* _EXERCISE INSTRUCTIONS_
Would you repeat each line below precisely as it stands?

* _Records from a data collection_
┏━━
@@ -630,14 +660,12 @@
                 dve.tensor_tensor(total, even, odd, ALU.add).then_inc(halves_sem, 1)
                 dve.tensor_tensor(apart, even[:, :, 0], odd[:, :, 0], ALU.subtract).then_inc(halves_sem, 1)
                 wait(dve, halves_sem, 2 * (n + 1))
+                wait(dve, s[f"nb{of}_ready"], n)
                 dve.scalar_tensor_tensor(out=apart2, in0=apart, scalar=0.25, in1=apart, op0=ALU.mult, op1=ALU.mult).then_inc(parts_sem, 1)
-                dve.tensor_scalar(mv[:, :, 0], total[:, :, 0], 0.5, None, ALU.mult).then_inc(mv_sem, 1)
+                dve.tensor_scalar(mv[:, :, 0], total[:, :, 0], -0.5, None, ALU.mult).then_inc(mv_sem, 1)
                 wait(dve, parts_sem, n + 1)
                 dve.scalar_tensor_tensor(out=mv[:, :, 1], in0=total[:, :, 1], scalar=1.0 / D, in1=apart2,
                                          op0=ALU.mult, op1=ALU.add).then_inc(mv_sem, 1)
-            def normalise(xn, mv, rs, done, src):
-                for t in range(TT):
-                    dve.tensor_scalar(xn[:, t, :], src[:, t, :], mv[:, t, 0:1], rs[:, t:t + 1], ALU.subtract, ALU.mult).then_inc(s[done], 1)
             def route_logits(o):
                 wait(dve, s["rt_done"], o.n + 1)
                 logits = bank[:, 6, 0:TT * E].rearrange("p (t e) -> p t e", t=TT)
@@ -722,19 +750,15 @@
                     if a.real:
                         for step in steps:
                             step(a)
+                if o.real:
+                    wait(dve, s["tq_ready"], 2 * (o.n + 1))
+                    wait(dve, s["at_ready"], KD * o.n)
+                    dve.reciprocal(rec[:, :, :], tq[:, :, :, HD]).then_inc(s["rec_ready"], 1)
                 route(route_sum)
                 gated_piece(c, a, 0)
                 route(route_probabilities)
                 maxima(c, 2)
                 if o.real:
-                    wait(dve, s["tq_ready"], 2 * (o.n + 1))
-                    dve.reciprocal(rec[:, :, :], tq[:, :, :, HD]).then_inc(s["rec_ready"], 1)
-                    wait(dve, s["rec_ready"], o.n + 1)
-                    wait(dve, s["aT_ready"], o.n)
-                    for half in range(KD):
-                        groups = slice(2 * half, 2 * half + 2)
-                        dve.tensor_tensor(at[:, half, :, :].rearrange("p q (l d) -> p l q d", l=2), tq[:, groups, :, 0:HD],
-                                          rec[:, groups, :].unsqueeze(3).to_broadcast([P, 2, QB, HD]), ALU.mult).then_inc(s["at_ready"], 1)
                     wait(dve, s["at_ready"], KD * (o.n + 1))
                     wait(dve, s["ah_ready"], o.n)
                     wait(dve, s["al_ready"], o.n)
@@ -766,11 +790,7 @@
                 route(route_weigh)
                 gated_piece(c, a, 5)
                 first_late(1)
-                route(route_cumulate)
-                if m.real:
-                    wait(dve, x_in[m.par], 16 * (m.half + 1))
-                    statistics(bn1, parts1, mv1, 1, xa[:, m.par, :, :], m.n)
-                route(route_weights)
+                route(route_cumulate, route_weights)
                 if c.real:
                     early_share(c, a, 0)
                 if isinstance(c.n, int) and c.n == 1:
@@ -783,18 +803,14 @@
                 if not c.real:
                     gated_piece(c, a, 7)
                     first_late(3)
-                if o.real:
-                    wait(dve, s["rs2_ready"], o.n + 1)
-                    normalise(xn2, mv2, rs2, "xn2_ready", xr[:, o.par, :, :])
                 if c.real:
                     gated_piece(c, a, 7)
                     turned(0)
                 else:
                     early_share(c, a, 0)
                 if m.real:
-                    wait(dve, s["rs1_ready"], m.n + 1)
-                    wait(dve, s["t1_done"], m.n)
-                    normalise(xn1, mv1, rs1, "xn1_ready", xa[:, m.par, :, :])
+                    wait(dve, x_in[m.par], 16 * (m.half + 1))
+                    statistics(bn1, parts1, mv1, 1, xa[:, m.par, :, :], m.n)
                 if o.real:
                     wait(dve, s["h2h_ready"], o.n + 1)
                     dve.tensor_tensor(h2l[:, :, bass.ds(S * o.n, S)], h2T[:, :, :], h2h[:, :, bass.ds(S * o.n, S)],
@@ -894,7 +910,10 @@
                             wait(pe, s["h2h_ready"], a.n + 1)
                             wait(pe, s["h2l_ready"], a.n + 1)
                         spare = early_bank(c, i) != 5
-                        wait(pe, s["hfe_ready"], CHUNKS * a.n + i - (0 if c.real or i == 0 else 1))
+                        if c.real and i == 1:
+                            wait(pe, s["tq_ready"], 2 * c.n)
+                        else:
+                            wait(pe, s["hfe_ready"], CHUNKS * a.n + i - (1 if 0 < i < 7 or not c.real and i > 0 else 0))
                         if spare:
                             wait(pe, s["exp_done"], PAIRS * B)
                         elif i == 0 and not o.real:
┗━━
* _EXERCISE SOLUTION_
@@ -630,14 +660,12 @@
                 dve.tensor_tensor(total, even, odd, ALU.add).then_inc(halves_sem, 1)
                 dve.tensor_tensor(apart, even[:, :, 0], odd[:, :, 0], ALU.subtract).then_inc(halves_sem, 1)
                 wait(dve, halves_sem, 2 * (n + 1))
+                wait(dve, s[f"nb{of}_ready"], n)
                 dve.scalar_tensor_tensor(out=apart2, in0=apart, scalar=0.25, in1=apart, op0=ALU.mult, op1=ALU.mult).then_inc(parts_sem, 1)
-                dve.tensor_scalar(mv[:, :, 0], total[:, :, 0], 0.5, None, ALU.mult).then_inc(mv_sem, 1)
+                dve.tensor_scalar(mv[:, :, 0], total[:, :, 0], -0.5, None, ALU.mult).then_inc(mv_sem, 1)
                 wait(dve, parts_sem, n + 1)
                 dve.scalar_tensor_tensor(out=mv[:, :, 1], in0=total[:, :, 1], scalar=1.0 / D, in1=apart2,
                                          op0=ALU.mult, op1=ALU.add).then_inc(mv_sem, 1)
-            def normalise(xn, mv, rs, done, src):
-                for t in range(TT):
-                    dve.tensor_scalar(xn[:, t, :], src[:, t, :], mv[:, t, 0:1], rs[:, t:t + 1], ALU.subtract, ALU.mult).then_inc(s[done], 1)
             def route_logits(o):
                 wait(dve, s["rt_done"], o.n + 1)
                 logits = bank[:, 6, 0:TT * E].rearrange("p (t e) -> p t e", t=TT)
@@ -722,19 +750,15 @@
                     if a.real:
                         for step in steps:
                             step(a)
+                if o.real:
+                    wait(dve, s["tq_ready"], 2 * (o.n + 1))
+                    wait(dve, s["at_ready"], KD * o.n)
+                    dve.reciprocal(rec[:, :, :], tq[:, :, :, HD]).then_inc(s["rec_ready"], 1)
                 route(route_sum)
                 gated_piece(c, a, 0)
                 route(route_probabilities)
                 maxima(c, 2)
                 if o.real:
-                    wait(dve, s["tq_ready"], 2 * (o.n + 1))
-                    dve.reciprocal(rec[:, :, :], tq[:, :, :, HD]).then_inc(s["rec_ready"], 1)
-                    wait(dve, s["rec_ready"], o.n + 1)
-                    wait(dve, s["aT_ready"], o.n)
-                    for half in range(KD):
-                        groups = slice(2 * half, 2 * half + 2)
-                        dve.tensor_tensor(at[:, half, :, :].rearrange("p q (l d) -> p l q d", l=2), tq[:, groups, :, 0:HD],
-                                          rec[:, groups, :].unsqueeze(3).to_broadcast([P, 2, QB, HD]), ALU.mult).then_inc(s["at_ready"], 1)
                     wait(dve, s["at_ready"], KD * (o.n + 1))
                     wait(dve, s["ah_ready"], o.n)
                     wait(dve, s["al_ready"], o.n)
@@ -766,11 +790,7 @@
                 route(route_weigh)
                 gated_piece(c, a, 5)
                 first_late(1)
-                route(route_cumulate)
-                if m.real:
-                    wait(dve, x_in[m.par], 16 * (m.half + 1))
-                    statistics(bn1, parts1, mv1, 1, xa[:, m.par, :, :], m.n)
-                route(route_weights)
+                route(route_cumulate, route_weights)
                 if c.real:
                     early_share(c, a, 0)
                 if isinstance(c.n, int) and c.n == 1:
@@ -783,18 +803,14 @@
                 if not c.real:
                     gated_piece(c, a, 7)
                     first_late(3)
-                if o.real:
-                    wait(dve, s["rs2_ready"], o.n + 1)
-                    normalise(xn2, mv2, rs2, "xn2_ready", xr[:, o.par, :, :])
                 if c.real:
                     gated_piece(c, a, 7)
                     turned(0)
                 else:
                     early_share(c, a, 0)
                 if m.real:
-                    wait(dve, s["rs1_ready"], m.n + 1)
-                    wait(dve, s["t1_done"], m.n)
-                    normalise(xn1, mv1, rs1, "xn1_ready", xa[:, m.par, :, :])
+                    wait(dve, x_in[m.par], 16 * (m.half + 1))
+                    statistics(bn1, parts1, mv1, 1, xa[:, m.par, :, :], m.n)
                 if o.real:
                     wait(dve, s["h2h_ready"], o.n + 1)
                     dve.tensor_tensor(h2l[:, :, bass.ds(S * o.n, S)], h2T[:, :, :], h2h[:, :, bass.ds(S * o.n, S)],
@@ -894,7 +910,10 @@
                             wait(pe, s["h2h_ready"], a.n + 1)
                             wait(pe, s["h2l_ready"], a.n + 1)
                         spare = early_bank(c, i) != 5
-                        wait(pe, s["hfe_ready"], CHUNKS * a.n + i - (0 if c.real or i == 0 else 1))
+                        if c.real and i == 1:
+                            wait(pe, s["tq_ready"], 2 * c.n)
+                        else:
+                            wait(pe, s["hfe_ready"], CHUNKS * a.n + i - (1 if 0 < i < 7 or not c.real and i > 0 else 0))
                         if spare:
                             wait(pe, s["exp_done"], PAIRS * B)
                         elif i == 0 and not o.real:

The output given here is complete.